Earlier screening of the rare genetic disorder DiGeorge syndrome (22q11 deletion) is needed Scottish Conservative MP, and Chair of the All Party Parliamentary Group (APPG) on 22q11, David Duguid has said.
Thursday 22nd November 2018 marks the awareness day for genetic syndrome 22q11. The effects of 22q11 are wide ranging, including congenital heart disease, defects of the palate and a range of learning difficulties which lead to the disease being misdiagnosed. This results in patients receiving the wrong kind of care and support which may impact on their quality of life, mental health and employment opportunities.
It is estimated that a staggering 98% of cases in the UK are undiagnosed. Delays in diagnosis not only has an adverse affect on the child and their family, it is also a hidden cost for the NHS, social services and welfare state.
Mr Duguid has been working with the Charity Max Appeal through the APPG on 22q11 to promote awareness for the campaign and call for earlier screening for the rare disease.
David said:
“I have been calling for the screening of this condition to be offered to all parents so there is a better chance of catching it earlier and implementing appropriate treatment.
“22q11 screening can be incorporated into tests that already exist, such as heel prick tests that are given to new born babies. This ensures the right diagnosis and the right kind of care can be given.”

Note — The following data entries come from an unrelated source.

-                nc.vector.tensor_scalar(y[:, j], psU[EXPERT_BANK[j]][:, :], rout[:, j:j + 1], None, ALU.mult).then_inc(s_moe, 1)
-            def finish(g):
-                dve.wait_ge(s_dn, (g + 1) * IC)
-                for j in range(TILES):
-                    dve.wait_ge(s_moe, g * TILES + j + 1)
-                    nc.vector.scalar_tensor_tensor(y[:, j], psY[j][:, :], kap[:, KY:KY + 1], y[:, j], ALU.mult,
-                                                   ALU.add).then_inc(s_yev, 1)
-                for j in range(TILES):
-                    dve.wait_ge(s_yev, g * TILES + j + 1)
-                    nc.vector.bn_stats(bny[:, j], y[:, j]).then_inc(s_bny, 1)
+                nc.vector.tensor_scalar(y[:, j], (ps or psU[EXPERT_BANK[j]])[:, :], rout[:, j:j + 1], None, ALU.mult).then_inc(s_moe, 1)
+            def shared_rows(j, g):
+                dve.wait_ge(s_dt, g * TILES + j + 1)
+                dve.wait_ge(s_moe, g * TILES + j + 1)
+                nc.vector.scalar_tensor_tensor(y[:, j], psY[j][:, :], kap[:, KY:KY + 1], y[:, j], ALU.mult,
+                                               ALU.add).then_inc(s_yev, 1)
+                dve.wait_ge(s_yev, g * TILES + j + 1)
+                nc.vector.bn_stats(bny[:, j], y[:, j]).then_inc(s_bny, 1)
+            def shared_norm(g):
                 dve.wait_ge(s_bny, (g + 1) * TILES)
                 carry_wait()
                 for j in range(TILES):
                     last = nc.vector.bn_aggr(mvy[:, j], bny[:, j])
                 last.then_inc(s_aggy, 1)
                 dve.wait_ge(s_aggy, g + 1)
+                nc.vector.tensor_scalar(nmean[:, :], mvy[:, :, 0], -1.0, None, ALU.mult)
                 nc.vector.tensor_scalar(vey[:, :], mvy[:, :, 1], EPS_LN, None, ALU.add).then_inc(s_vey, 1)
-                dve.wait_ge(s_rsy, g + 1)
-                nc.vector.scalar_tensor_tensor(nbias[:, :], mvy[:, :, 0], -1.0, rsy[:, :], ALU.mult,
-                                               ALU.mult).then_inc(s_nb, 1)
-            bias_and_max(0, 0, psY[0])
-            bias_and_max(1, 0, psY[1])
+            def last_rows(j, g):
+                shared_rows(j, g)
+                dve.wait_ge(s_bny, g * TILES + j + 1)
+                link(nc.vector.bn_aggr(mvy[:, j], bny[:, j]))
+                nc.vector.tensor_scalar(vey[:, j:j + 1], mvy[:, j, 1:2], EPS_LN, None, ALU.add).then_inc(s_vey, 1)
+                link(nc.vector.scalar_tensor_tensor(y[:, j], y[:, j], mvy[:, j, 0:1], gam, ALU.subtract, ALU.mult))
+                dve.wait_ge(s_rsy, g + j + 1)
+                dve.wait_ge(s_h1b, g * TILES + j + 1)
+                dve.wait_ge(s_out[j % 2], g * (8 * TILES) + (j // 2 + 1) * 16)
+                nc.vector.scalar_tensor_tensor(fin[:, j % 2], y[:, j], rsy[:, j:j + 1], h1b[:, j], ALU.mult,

Adding, Julie Wootton, Founder of Max Appeal, in memory of her son Max said:
“22q11 affects thousands of children every year but is massively misdiagnosed. Too many children are being failed and we see parents becoming ‘experts’.
“Early diagnosis is pivotal to how children adapt to adulthood and achieve good outcomes.
“We are currently working with David Duguid MP, Chair of the APPG on 22q11, to seek the introduction of routine screening for 22q11.”